Das grösste Gut ist hier Wollust,“

würde ganz für das Palais-Royal passen. Das Detail von seinen Herrlichkeiten, sowie von denen der Boulevards und des Pont-neuf, las man schon vor meiner Abreise in mehreren deutschen Journalen; und wenn ich Sie also geradezu in die allée des Soupirs führe, so kommen Sie an keinen unbekannten Ort. Hier muss ich Sie aber Ihrem Schicksal überlassen. Sehen Sie zu, wie Sie sich durch Scylla und Charybdis, die Braune und die Blonde, ohne zu scheitern durchschiffen.

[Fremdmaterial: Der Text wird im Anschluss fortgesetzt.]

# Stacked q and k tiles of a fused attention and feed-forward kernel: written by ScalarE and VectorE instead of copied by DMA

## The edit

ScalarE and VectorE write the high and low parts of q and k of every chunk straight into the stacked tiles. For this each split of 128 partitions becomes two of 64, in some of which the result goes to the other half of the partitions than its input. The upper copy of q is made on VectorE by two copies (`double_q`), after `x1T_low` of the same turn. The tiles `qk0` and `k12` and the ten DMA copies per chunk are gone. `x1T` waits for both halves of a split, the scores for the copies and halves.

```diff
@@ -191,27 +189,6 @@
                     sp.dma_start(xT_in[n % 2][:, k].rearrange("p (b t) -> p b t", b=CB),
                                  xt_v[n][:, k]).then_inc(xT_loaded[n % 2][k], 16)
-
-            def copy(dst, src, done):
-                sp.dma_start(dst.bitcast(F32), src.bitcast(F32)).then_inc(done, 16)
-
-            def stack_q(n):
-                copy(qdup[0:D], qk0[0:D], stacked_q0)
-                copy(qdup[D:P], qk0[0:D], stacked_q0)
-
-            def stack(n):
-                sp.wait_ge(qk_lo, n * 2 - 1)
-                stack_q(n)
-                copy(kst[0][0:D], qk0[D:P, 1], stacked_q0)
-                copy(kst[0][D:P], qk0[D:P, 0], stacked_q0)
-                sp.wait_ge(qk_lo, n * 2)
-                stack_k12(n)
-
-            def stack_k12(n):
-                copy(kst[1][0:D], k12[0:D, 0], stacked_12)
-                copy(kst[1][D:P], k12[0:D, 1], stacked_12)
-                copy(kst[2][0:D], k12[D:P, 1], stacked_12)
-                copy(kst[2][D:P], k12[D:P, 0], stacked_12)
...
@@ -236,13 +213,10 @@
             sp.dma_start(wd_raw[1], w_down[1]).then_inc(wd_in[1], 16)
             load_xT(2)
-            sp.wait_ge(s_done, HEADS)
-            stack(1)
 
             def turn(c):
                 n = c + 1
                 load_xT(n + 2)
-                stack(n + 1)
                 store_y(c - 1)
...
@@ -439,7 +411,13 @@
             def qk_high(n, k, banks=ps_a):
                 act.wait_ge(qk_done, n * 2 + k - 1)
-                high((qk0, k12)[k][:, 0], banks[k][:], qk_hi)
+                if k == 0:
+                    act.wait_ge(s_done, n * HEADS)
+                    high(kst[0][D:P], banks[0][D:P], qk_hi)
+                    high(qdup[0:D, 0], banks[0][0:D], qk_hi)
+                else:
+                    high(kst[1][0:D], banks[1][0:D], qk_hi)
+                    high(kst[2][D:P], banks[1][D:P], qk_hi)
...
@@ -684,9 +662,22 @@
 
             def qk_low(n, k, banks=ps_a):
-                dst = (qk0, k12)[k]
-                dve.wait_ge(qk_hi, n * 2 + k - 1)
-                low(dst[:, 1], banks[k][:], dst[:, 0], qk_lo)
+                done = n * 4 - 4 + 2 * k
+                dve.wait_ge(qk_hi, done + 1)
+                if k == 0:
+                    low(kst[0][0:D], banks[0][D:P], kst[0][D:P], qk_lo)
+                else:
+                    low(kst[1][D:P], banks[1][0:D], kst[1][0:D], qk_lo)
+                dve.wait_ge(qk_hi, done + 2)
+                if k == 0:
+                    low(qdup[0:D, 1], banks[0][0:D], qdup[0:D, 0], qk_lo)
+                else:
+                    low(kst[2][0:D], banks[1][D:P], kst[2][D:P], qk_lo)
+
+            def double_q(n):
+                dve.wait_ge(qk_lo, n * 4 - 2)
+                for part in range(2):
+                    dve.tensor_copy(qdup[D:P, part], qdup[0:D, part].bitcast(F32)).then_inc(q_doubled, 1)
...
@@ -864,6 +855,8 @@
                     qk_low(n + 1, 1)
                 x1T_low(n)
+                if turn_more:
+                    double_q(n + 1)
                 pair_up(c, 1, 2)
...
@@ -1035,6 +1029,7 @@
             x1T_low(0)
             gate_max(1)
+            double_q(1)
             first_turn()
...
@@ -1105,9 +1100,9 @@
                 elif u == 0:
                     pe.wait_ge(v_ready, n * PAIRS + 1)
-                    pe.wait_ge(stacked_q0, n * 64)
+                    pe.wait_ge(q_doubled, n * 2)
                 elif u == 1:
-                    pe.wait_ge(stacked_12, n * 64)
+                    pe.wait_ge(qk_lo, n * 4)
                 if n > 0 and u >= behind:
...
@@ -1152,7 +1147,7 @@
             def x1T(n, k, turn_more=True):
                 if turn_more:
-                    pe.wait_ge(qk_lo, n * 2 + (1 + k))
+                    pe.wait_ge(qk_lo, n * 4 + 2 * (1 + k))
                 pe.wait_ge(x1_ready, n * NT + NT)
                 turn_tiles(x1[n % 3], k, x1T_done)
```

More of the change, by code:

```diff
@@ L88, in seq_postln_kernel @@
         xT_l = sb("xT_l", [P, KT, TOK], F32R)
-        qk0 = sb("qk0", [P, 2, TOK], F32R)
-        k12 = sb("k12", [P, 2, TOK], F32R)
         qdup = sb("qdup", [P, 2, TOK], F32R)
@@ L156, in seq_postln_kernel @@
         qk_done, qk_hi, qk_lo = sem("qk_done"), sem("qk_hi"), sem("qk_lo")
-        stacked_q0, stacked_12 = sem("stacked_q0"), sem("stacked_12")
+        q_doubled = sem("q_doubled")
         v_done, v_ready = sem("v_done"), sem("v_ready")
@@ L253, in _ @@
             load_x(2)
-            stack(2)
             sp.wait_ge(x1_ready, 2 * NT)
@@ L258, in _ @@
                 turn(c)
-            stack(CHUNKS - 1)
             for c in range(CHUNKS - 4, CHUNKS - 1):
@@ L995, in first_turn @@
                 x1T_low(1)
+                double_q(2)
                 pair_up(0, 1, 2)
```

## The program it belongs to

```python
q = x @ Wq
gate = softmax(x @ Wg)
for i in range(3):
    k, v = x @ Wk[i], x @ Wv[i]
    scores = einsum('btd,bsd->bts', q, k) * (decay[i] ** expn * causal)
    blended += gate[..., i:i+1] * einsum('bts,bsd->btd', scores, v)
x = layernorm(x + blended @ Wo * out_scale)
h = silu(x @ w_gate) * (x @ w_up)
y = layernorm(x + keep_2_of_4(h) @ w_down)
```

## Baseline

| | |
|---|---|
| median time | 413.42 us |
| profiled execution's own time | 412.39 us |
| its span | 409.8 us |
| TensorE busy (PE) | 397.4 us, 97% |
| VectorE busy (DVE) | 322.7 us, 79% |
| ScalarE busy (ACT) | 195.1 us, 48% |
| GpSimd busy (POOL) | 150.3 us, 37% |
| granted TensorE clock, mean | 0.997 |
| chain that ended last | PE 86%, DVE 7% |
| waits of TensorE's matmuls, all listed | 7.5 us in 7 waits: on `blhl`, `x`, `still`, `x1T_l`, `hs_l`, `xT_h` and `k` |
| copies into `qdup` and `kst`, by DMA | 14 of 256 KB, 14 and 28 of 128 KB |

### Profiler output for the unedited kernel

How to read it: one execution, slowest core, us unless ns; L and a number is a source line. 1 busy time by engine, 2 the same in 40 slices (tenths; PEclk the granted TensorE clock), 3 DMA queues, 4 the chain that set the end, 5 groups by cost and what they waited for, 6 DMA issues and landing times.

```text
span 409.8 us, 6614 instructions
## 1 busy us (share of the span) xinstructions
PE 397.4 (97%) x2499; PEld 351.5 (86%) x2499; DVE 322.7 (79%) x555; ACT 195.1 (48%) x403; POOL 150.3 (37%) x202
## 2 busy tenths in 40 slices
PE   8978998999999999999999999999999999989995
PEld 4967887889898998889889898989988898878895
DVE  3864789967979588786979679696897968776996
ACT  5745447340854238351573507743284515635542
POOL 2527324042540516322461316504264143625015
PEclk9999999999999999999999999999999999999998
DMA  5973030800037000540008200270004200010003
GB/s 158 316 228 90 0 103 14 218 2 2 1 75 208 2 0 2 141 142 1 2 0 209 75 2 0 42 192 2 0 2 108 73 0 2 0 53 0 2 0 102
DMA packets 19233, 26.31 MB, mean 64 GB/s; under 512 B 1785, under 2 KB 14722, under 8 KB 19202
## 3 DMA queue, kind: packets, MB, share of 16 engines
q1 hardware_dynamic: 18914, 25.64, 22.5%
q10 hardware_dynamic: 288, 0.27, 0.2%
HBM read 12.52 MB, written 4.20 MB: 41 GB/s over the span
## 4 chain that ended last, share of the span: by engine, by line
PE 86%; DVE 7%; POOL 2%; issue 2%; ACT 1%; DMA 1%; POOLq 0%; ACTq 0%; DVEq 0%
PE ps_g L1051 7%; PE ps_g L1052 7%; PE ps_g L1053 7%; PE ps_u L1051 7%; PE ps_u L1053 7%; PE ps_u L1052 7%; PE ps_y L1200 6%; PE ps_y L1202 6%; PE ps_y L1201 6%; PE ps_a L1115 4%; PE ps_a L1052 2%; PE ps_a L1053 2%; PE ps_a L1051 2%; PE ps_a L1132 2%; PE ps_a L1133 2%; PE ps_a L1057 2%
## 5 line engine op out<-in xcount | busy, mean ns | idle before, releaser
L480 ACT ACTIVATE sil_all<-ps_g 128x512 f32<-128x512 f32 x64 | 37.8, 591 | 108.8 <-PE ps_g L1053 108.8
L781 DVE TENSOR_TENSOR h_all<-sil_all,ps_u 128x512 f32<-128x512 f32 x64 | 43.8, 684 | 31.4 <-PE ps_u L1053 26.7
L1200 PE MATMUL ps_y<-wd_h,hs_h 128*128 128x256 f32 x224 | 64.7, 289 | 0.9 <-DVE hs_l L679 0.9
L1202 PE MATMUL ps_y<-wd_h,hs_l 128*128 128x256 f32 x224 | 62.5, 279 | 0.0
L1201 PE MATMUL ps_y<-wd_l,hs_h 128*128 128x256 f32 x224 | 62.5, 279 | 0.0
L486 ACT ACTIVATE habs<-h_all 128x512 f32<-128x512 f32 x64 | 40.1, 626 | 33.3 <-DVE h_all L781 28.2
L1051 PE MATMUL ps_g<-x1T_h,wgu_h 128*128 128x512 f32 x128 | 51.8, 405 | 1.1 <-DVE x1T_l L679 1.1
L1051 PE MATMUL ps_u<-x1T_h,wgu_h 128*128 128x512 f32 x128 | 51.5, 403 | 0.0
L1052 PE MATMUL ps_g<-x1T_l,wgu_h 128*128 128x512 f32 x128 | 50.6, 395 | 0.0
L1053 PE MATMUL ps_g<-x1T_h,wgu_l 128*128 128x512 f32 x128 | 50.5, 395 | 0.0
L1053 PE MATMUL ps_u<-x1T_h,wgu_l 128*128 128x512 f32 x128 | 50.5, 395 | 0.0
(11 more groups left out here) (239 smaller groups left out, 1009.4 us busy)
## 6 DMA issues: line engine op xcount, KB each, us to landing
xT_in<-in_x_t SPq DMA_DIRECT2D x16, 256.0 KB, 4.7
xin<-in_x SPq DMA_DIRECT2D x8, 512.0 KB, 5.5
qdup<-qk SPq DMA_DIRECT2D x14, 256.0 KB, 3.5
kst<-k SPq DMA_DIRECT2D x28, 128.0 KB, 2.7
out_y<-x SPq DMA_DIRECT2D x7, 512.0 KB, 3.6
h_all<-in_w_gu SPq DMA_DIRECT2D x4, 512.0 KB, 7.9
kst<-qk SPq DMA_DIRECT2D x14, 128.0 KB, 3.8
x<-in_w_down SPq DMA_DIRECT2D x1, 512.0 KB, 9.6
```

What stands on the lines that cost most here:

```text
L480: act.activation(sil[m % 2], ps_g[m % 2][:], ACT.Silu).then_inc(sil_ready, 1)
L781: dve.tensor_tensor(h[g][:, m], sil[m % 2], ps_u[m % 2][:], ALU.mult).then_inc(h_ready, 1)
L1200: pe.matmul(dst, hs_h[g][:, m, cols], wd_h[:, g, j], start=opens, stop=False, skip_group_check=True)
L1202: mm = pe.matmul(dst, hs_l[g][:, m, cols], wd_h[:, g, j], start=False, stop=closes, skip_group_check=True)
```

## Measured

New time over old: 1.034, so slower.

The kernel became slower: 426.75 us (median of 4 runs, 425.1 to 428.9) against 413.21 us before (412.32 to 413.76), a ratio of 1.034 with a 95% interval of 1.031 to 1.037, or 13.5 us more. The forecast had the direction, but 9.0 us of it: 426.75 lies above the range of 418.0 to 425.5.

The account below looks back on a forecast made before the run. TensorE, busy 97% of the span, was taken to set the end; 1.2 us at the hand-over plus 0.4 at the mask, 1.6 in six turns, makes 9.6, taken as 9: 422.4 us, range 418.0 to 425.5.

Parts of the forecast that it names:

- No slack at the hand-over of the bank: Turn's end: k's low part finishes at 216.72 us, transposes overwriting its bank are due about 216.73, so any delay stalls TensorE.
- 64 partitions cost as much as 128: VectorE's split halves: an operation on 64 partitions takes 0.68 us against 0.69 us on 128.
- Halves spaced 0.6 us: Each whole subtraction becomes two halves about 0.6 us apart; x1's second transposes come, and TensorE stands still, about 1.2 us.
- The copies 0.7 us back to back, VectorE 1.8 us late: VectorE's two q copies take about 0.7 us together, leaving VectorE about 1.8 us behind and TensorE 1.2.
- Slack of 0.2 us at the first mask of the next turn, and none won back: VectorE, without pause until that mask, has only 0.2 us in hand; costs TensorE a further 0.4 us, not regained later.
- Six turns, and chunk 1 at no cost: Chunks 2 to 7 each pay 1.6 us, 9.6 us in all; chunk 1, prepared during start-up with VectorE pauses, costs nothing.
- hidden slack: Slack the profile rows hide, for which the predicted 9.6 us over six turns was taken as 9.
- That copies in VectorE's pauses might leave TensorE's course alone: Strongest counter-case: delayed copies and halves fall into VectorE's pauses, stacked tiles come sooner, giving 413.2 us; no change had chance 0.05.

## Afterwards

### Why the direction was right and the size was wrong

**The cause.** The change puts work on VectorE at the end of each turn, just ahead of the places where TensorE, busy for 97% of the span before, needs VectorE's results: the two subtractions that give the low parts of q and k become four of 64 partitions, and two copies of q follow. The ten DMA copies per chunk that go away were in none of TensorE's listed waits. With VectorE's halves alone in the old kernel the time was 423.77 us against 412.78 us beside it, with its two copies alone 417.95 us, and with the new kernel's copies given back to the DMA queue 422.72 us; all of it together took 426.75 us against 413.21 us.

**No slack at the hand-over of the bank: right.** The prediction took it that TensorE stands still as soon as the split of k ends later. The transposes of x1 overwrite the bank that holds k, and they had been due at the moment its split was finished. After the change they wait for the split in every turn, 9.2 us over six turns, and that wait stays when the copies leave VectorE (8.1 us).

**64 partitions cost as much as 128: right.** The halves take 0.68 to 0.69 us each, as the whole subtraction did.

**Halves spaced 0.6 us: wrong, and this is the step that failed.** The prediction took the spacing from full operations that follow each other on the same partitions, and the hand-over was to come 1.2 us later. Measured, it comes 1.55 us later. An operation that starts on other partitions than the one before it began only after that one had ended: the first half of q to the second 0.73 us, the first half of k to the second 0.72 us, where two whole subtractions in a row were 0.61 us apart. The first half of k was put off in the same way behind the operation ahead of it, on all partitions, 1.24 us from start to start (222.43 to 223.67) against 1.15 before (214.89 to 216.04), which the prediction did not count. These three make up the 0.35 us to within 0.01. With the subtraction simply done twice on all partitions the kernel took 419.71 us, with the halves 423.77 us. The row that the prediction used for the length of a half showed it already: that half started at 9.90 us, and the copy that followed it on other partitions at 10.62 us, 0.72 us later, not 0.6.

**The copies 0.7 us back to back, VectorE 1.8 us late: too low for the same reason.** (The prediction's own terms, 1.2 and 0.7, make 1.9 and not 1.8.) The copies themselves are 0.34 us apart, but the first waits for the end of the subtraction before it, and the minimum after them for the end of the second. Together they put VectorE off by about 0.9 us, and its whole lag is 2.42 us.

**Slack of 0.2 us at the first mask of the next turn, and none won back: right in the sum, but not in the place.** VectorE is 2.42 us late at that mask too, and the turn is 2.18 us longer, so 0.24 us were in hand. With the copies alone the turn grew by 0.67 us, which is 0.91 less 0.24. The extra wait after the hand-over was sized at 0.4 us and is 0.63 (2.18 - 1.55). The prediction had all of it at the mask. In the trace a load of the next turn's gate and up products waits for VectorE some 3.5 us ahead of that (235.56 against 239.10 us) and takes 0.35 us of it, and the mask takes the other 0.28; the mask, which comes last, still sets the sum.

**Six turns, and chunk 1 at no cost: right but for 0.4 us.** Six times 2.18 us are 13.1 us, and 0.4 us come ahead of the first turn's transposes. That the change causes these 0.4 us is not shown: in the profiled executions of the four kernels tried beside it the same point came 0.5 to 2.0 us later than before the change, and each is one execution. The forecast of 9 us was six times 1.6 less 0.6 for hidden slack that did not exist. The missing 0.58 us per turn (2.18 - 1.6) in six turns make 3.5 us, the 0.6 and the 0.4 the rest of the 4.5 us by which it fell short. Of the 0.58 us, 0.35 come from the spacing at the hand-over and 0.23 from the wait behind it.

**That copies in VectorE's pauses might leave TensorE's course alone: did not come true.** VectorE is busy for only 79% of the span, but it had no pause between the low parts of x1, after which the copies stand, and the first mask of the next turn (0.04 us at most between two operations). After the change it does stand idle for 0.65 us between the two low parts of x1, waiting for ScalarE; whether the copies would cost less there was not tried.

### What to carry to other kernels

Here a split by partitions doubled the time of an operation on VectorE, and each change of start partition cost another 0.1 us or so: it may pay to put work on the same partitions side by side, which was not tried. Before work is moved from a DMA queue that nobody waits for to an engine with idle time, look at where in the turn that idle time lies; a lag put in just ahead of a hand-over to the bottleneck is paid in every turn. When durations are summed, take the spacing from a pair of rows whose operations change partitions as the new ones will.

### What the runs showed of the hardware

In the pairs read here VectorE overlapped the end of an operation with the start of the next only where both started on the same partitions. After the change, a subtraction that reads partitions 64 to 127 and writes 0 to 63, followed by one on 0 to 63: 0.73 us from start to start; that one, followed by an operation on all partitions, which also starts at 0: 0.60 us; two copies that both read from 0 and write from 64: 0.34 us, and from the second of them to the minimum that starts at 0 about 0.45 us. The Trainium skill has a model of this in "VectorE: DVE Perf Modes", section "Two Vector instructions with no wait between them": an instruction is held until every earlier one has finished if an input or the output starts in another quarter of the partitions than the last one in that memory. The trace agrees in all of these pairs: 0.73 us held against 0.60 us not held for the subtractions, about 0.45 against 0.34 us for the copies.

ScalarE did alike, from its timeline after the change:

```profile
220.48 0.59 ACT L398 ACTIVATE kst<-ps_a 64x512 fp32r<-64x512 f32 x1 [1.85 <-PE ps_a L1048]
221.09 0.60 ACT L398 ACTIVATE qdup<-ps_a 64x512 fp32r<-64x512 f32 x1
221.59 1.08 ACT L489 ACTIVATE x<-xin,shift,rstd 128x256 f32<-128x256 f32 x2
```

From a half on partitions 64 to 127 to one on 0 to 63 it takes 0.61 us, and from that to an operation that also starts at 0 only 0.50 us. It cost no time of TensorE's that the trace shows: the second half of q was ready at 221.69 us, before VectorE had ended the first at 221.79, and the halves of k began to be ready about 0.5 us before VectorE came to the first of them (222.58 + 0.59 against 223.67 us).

Verbinden Sie Ihre Augen, um nicht die vorüberrauschenden Schönen, deren Reize der Abend hebt, nicht ihre schmachtenden Blicke, nicht die Blumensträusse, die sie so freundlich darbieten, zu sehen; verstopfen Sie, wie Ulyss, Ihre Ohren, um weder jenes sanfte Gelispel, jene Tassoischen sorrisi, parolette e dolci stille di pianto o sospiri, jene lockenden „Viquets“ (wie geht’s) und „good night, my dear Sir!“ noch den Sirenengesang zu vernehmen:

„Aimons au moment du réveil,

Aimons au lever de l’Aurore,

Aimons au coucher du soleil,

Durant la nuit aimons encore.“

Trotz der etwas idealisierenden Erzählung Halem’s erkennt man, dass das Palais-Royal nichts weiter war als der Hauptversammlungsort der Freudenmädchen. Halem’s Schilderung ist deswegen von Interesse, weil ihr die Ehre widerfahren ist, von Arthur Chuquet, dem treuen Teutophilen, Freunde unserer Literatur und alter deutscher Bücher, ins Französische übersetzt zu werden[267]. Halem, der Mitglied des Jakobinerklubs wurde, berichtet auch haarsträubende Dinge über die sittliche Korruption in dem Hause, wo er Wohnung genommen hatte.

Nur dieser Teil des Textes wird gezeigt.